A cet égard, la cour relève que le courrier d’observations de l’employeur du 27 juin 2018 ne contient aucune critique envers l’observation pour l’avenir « avantage en nature : produits de l’entreprise » notifiée au point 18 de la lettre d’observations et aucune des pièces annexées à ce courrier ne vient contredire les constatations de l’inspecteur du recouvrement.
Or, les éléments nécessaires à la vérification de l’application de la tolérance administrative d’exclusion de l’assiette de cotisations des réductions tarifaires accordées à ses salariés doivent avoir été produits par l’employeur lors des opérations de contrôle, afin de mettre l’agent chargé du contrôle en mesure d’en apprécier le bien-fondé (2e Civ., 7 janvier 2021, pourvoi n° 19-20.035, 19-19.395).
En l’espèce, les éléments dont entend se prévaloir la société [4] à hauteur de cour pour contester l’observation pour l’avenir ont été produits postérieurement aux opérations de contrôle, de sorte qu’ils doivent être écartés et l’observation pour l’avenir validée.

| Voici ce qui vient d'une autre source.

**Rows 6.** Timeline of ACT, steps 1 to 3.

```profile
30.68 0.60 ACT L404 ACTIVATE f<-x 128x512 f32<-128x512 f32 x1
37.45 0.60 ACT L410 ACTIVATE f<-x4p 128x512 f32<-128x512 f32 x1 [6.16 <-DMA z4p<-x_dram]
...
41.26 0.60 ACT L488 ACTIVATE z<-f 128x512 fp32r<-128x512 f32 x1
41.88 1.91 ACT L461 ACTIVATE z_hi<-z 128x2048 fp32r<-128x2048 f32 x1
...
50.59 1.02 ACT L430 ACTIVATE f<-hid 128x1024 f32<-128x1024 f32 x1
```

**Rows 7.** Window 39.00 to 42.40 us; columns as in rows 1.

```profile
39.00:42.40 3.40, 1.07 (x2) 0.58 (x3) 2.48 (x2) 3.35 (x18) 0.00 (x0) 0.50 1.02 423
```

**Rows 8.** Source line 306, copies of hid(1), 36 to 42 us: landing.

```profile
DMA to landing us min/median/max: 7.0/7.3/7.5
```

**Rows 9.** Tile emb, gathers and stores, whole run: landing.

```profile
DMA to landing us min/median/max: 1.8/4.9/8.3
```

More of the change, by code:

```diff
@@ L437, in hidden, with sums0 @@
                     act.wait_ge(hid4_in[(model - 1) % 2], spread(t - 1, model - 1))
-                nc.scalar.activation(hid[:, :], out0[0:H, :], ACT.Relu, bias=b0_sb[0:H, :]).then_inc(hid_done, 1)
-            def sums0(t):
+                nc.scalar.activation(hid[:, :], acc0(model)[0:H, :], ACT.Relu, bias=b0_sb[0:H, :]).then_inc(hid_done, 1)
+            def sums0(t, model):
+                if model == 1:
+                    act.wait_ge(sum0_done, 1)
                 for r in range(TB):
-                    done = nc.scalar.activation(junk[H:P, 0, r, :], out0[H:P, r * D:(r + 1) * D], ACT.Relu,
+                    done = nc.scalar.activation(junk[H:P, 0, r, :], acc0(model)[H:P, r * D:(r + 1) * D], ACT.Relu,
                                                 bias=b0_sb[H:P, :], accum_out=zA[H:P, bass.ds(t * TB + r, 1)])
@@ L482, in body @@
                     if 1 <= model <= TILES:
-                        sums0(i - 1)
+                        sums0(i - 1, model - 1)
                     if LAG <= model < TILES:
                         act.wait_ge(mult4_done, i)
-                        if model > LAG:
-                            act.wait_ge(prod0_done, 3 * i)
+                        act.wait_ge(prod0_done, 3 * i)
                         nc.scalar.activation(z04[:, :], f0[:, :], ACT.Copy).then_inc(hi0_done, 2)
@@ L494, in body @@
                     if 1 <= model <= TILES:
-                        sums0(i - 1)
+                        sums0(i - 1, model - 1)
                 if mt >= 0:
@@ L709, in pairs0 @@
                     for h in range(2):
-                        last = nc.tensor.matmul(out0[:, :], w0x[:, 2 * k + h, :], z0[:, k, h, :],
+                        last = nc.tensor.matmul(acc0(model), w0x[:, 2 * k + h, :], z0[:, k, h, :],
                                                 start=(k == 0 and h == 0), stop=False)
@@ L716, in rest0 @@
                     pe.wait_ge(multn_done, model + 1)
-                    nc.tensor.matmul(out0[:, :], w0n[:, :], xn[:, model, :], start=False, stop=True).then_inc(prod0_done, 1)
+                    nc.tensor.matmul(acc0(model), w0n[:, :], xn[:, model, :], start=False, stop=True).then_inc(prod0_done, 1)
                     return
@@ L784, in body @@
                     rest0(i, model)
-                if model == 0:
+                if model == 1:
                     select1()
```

Le jugement déféré sera infirmé en ce qu’il a annulé la décision de l’URSSAF d’Alsace du 29 août 2018 ainsi que la décision de la commission de recours amiable du 9 avril 2019.
Sur les dépens et l’article 700 du code de procédure civile :
Les dispositions du jugement déféré quant aux frais et dépens seront infirmées.

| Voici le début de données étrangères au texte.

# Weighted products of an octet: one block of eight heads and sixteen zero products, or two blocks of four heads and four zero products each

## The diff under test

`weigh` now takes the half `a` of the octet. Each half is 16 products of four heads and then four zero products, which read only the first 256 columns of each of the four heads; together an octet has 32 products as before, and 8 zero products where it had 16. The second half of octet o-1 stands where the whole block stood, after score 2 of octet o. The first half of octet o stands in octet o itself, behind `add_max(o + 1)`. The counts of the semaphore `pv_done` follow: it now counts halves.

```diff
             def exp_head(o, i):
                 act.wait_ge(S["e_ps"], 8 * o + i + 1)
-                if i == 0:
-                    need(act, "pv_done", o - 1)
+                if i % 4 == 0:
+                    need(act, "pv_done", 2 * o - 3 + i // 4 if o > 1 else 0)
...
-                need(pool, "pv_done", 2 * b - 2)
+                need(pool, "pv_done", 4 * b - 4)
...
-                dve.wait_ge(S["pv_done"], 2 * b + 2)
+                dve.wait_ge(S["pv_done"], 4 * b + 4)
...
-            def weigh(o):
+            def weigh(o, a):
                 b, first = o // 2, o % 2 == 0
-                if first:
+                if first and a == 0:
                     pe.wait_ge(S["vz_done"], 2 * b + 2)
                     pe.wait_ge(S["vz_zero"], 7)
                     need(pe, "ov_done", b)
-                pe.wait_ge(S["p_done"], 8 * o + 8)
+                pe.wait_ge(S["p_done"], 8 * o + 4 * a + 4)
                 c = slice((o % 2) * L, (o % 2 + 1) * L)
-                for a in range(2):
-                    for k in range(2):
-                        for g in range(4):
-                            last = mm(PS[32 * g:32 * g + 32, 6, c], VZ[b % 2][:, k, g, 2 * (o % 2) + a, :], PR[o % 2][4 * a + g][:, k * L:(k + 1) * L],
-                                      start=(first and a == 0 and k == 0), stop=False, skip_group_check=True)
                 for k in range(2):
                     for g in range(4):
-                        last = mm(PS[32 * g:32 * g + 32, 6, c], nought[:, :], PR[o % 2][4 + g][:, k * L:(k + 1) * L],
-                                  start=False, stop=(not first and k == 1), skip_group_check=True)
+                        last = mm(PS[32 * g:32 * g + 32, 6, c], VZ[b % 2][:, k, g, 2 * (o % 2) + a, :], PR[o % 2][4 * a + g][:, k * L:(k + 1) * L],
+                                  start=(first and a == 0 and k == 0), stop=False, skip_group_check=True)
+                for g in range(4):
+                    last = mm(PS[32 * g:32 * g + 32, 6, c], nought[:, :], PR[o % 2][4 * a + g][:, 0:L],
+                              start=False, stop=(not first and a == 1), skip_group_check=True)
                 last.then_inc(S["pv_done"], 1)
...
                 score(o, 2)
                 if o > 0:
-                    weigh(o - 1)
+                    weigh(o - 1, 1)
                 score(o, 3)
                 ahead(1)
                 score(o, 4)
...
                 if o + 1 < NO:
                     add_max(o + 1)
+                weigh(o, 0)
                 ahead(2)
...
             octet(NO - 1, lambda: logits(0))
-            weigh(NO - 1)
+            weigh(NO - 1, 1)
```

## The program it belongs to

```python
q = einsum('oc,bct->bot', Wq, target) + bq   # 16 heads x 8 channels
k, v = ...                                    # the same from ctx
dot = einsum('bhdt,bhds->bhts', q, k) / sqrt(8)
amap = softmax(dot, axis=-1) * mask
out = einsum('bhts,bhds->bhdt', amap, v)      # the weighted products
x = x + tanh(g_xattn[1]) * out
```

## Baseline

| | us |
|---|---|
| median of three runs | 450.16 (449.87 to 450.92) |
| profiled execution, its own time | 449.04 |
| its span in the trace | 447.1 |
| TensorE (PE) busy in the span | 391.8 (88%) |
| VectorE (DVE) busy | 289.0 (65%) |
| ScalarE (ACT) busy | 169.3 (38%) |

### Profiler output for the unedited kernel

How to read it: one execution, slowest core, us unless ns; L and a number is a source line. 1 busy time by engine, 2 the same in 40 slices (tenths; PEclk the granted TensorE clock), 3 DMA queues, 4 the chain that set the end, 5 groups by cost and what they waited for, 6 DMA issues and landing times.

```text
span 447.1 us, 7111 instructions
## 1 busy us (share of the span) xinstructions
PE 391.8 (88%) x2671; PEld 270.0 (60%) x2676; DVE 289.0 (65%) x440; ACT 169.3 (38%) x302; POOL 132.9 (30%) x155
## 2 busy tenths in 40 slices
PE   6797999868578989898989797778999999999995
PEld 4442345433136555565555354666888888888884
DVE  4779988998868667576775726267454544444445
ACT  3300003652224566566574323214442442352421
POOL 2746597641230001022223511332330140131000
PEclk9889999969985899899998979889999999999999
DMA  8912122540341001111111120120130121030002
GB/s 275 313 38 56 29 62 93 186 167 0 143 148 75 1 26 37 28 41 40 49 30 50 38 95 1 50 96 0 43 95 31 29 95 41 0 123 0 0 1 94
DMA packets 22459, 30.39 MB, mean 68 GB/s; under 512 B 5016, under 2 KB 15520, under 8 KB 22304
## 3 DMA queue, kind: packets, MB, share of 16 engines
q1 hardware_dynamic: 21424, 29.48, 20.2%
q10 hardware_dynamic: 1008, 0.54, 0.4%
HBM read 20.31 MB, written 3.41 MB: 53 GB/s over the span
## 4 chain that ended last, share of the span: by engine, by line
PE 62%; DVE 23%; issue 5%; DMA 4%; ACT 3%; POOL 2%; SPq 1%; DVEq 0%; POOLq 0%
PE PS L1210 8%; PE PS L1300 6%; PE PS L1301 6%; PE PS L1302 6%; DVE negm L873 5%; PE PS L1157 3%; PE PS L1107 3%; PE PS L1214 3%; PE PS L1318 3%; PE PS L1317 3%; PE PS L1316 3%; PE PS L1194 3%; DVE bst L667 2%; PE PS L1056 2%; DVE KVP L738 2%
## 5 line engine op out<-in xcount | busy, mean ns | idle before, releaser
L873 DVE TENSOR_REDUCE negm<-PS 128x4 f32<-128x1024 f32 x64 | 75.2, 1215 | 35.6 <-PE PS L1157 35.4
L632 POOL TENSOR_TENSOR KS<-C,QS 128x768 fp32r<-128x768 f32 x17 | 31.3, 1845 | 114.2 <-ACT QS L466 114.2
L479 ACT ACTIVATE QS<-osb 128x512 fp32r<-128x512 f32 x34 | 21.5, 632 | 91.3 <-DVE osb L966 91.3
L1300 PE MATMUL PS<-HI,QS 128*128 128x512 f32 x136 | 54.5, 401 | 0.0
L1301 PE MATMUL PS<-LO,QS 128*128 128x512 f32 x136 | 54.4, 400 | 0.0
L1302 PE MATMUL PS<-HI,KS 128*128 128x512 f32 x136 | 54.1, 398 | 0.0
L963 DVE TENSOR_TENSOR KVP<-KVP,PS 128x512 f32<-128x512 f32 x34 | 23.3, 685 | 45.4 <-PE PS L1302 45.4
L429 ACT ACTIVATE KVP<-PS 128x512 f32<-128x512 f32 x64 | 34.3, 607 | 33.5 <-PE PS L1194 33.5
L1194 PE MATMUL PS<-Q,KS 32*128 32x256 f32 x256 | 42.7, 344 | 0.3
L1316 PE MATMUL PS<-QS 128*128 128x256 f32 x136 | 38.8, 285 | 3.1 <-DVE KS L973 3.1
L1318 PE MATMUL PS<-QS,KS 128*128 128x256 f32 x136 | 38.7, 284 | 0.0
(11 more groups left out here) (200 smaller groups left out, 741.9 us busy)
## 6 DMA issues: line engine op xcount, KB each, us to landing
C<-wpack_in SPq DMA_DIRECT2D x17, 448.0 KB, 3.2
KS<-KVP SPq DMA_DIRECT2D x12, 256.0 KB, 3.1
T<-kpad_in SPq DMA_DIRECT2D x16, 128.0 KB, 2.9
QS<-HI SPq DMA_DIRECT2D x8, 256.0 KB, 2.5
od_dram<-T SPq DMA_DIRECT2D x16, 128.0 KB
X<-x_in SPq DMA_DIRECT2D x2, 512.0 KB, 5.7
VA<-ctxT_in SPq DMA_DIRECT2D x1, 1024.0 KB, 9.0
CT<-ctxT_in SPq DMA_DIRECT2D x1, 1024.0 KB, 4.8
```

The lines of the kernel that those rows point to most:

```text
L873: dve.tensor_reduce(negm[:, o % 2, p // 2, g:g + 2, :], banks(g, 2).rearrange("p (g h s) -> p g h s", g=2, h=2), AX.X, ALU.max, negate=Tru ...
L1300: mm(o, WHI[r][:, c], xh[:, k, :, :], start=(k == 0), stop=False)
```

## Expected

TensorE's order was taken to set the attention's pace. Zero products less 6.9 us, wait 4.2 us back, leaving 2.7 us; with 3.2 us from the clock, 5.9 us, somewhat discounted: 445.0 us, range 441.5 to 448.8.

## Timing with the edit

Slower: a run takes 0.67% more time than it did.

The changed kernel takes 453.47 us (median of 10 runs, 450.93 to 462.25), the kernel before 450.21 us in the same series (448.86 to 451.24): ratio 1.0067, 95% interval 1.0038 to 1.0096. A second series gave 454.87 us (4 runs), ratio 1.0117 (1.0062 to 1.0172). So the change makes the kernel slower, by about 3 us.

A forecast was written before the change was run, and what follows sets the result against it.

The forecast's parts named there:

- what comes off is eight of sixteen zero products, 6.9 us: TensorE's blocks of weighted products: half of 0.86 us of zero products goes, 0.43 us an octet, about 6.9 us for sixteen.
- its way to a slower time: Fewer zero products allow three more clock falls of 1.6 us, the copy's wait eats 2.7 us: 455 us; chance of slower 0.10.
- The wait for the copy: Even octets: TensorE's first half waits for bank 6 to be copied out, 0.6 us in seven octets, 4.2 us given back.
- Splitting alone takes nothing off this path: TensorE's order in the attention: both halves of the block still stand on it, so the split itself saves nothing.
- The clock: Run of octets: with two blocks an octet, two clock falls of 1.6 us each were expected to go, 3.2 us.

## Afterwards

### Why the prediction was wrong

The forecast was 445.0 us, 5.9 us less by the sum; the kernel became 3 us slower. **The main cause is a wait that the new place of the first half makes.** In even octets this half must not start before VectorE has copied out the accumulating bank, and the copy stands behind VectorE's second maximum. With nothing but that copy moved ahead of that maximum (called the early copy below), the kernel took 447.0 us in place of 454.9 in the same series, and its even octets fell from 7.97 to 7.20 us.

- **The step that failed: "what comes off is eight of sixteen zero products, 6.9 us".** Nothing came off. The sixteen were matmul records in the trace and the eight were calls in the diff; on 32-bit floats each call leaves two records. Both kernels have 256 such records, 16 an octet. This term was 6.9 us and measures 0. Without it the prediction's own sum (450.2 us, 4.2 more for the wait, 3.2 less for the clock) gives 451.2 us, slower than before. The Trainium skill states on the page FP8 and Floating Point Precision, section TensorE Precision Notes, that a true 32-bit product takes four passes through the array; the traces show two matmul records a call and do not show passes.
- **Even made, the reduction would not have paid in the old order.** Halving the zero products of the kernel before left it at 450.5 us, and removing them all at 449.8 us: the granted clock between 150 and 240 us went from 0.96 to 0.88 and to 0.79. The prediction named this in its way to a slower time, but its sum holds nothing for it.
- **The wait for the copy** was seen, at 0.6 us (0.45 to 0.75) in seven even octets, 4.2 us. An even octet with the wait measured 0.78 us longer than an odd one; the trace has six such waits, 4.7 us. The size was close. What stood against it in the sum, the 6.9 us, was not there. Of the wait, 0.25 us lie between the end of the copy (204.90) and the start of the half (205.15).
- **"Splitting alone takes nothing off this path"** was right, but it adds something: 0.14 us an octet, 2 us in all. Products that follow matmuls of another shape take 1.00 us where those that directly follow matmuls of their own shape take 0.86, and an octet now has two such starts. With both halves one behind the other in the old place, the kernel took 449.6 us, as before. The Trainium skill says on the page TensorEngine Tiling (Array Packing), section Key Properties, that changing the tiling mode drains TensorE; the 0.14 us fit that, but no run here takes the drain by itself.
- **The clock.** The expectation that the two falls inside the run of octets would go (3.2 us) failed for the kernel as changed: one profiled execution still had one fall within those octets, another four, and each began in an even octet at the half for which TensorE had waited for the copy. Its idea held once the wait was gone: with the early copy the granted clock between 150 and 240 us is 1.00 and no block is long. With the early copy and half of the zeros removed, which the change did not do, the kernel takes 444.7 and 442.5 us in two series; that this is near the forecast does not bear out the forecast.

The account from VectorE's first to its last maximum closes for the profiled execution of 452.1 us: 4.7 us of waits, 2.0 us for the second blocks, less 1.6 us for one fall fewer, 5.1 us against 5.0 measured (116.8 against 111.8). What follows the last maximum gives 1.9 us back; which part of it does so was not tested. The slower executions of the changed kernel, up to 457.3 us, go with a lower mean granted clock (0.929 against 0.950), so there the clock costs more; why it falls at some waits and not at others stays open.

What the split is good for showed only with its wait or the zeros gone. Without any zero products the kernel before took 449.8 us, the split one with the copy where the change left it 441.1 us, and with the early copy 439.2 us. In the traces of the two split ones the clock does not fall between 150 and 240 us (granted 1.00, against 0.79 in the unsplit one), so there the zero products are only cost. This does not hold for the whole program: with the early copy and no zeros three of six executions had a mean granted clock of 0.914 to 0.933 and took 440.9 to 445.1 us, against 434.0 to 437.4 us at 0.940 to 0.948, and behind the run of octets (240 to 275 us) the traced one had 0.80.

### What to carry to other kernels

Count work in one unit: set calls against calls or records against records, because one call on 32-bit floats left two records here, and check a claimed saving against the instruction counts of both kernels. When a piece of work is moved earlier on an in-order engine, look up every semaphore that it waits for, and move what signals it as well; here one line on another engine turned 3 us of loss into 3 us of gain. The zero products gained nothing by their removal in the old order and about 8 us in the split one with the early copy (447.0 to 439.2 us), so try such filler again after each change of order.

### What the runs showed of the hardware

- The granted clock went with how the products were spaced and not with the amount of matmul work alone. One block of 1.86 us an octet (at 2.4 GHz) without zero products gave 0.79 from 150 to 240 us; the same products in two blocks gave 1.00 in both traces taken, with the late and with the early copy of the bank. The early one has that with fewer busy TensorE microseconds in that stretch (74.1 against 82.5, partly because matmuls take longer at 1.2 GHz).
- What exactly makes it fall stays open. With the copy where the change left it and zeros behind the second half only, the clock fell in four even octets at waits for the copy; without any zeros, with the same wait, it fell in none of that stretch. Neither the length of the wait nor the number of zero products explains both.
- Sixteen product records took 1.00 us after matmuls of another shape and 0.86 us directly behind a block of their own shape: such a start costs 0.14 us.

Succombant, la société [4] supportera la charge des dépens de première instance et d’appel et sera déboutée de sa demande au titre de l’article 700 du code de procédure civile.
PAR CES MOTIFS
LA COUR, statuant par arrêt contradictoire, prononcé publiquement par mise à disposition au greffe,
INFIRME le jugement déféré en toutes ses dispositions,
Statuant à nouveau et y ajoutant,
VALIDE l’observation pour l’avenir formulée au point 18 de la lettre d’observations du 25 mai 2018,
CONFIRME la décision de l’URSSAF d’Alsace du 29 août 2018,
DEBOUTE la société [4] de sa demande sur le fondement de l’article 700 du code de procédure civile,
CONDAMNE la société [4] aux dépens de première instance et d’appel.